> PROBLEM DETAILS:
Across all the records, filter for lines with the word "extra" and copy them.

> Items listed in a dataset:
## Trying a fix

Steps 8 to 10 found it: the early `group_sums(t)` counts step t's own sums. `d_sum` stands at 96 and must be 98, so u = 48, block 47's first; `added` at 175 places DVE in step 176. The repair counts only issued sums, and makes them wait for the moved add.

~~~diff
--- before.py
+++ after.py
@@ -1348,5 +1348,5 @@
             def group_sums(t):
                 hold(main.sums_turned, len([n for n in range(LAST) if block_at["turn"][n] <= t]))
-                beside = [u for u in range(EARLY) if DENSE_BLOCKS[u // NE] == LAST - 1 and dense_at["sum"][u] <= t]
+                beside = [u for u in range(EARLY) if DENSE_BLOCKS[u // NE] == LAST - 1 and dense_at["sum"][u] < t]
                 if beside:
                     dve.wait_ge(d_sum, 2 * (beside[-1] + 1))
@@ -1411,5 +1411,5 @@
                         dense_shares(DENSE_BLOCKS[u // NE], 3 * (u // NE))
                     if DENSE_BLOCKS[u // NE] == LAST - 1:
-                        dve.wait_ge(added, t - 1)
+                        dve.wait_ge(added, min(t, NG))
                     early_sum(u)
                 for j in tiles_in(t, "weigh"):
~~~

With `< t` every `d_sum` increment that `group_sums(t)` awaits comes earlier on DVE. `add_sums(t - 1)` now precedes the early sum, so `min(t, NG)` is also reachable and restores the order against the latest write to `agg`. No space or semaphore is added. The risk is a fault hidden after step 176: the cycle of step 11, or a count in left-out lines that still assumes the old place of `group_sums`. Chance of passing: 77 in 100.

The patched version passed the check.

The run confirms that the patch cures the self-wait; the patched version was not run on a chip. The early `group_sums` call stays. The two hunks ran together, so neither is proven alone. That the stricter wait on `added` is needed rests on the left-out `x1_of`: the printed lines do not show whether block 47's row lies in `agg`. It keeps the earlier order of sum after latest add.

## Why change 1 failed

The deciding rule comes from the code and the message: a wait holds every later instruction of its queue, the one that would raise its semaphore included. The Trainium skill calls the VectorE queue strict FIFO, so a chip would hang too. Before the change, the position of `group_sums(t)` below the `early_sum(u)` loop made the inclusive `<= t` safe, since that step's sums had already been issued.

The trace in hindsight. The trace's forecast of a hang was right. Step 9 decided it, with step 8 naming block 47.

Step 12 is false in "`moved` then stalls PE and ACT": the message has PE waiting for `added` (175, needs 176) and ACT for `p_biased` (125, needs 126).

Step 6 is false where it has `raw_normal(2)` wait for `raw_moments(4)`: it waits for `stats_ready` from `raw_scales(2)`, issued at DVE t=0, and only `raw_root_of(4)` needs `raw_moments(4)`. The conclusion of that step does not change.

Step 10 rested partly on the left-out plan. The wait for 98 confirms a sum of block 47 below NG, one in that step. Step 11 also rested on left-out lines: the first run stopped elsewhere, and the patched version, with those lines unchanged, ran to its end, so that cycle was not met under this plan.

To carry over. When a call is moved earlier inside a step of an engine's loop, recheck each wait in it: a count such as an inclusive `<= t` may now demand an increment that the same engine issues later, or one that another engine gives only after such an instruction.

...

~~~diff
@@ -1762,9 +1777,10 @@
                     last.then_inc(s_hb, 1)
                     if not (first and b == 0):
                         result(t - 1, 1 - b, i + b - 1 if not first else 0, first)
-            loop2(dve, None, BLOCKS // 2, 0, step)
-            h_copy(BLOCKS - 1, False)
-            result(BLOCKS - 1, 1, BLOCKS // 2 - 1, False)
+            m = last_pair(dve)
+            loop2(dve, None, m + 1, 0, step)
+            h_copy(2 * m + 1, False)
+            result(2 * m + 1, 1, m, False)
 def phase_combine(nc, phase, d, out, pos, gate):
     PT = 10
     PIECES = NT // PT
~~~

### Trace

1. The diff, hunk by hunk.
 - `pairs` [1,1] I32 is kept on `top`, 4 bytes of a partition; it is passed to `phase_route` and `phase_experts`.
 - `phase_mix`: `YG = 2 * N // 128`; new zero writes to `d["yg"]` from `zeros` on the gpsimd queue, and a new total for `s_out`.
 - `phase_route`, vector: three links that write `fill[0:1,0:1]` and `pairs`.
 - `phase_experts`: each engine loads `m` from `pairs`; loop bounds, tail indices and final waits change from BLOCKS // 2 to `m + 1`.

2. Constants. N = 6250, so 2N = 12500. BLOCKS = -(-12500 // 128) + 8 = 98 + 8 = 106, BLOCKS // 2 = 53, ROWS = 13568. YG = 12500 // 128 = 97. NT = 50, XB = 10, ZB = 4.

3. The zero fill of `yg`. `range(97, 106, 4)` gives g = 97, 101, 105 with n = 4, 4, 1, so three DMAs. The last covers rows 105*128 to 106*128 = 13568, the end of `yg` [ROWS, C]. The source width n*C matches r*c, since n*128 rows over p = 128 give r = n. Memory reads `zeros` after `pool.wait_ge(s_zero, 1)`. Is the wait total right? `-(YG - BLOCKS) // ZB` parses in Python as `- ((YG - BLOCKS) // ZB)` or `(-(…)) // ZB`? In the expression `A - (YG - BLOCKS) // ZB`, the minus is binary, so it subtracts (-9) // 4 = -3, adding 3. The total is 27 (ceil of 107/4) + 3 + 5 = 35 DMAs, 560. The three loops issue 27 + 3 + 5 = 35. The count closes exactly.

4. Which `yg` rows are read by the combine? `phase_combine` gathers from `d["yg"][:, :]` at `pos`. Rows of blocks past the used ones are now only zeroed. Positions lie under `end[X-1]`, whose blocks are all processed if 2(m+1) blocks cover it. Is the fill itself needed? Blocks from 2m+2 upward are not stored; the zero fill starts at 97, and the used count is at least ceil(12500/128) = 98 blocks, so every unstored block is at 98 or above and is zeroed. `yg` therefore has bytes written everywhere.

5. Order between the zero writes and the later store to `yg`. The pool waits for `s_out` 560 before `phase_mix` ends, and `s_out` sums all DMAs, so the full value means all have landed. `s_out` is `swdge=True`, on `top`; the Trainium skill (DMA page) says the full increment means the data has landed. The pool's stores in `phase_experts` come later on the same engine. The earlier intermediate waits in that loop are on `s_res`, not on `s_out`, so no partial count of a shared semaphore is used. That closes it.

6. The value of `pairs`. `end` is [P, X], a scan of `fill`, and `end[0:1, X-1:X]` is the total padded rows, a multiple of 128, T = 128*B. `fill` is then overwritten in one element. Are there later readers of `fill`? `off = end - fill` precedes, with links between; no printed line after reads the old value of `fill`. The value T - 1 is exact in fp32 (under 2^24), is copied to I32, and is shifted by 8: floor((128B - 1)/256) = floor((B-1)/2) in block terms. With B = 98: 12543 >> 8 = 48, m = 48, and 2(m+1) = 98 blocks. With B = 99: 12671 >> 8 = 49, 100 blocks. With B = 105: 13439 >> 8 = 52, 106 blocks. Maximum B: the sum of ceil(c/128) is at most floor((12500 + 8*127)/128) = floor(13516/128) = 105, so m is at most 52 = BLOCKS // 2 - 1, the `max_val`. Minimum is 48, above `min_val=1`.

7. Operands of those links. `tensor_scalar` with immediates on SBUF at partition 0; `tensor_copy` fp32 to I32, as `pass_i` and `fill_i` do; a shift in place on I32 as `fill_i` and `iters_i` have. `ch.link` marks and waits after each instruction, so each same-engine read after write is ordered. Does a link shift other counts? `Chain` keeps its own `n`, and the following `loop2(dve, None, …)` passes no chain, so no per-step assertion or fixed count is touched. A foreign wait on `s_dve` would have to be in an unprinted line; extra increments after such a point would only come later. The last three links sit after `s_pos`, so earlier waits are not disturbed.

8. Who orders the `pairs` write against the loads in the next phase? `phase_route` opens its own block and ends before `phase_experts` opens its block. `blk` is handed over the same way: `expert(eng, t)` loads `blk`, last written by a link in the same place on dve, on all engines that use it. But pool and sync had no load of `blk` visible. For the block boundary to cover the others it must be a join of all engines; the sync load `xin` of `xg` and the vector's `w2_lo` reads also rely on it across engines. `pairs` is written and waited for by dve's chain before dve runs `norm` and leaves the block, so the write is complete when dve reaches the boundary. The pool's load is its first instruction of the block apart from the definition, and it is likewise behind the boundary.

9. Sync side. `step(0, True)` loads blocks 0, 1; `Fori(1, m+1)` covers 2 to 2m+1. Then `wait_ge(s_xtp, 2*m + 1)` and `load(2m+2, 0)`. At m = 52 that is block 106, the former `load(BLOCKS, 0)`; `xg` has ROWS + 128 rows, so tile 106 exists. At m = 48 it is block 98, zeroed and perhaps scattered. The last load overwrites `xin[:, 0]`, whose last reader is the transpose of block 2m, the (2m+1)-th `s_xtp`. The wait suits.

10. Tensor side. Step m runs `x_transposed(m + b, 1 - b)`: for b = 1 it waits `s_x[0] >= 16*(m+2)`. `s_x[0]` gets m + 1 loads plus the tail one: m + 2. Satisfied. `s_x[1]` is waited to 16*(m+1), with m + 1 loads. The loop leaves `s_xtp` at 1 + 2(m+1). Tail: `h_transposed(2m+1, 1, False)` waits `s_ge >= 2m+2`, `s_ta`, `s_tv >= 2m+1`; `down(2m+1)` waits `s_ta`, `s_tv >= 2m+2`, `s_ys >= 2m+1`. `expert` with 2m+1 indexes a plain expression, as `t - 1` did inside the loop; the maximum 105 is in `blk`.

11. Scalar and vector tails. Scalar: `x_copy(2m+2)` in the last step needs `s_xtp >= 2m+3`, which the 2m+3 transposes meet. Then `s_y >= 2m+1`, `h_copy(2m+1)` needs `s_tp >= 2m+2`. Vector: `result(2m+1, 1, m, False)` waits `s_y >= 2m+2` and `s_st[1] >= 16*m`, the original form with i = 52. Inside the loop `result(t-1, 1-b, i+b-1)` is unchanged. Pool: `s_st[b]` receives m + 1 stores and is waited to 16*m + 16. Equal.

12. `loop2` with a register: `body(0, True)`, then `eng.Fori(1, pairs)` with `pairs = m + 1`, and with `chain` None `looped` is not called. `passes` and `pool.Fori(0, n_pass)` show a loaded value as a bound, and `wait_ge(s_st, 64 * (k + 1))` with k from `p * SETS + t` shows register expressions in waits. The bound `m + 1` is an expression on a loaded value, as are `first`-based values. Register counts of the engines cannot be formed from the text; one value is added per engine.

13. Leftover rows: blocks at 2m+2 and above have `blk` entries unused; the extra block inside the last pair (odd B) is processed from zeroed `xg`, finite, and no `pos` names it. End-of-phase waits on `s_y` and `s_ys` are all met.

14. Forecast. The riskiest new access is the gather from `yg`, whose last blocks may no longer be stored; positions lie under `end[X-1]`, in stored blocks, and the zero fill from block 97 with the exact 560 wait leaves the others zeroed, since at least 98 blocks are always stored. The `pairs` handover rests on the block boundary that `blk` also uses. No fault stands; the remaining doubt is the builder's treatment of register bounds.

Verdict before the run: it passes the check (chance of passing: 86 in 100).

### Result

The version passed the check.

> TASK OUTPUT:
7. Operands of those links. `tensor_scalar` with immediates on SBUF at partition 0; `tensor_copy` fp32 to I32, as `pass_i` and `fill_i` do; a shift in place on I32 as `fill_i` and `iters_i` have. `ch.link` marks and waits after each instruction, so each same-engine read after write is ordered. Does a link shift other counts? `Chain` keeps its own `n`, and the following `loop2(dve, None, …)` passes no chain, so no per-step assertion or fixed count is touched. A foreign wait on `s_dve` would have to be in an unprinted line; extra increments after such a point would only come later. The last three links sit after `s_pos`, so earlier waits are not disturbed.
13. Leftover rows: blocks at 2m+2 and above have `blk` entries unused; the extra block inside the last pair (odd B) is processed from zeroed `xg`, finite, and no `pos` names it. End-of-phase waits on `s_y` and `s_ys` are all met.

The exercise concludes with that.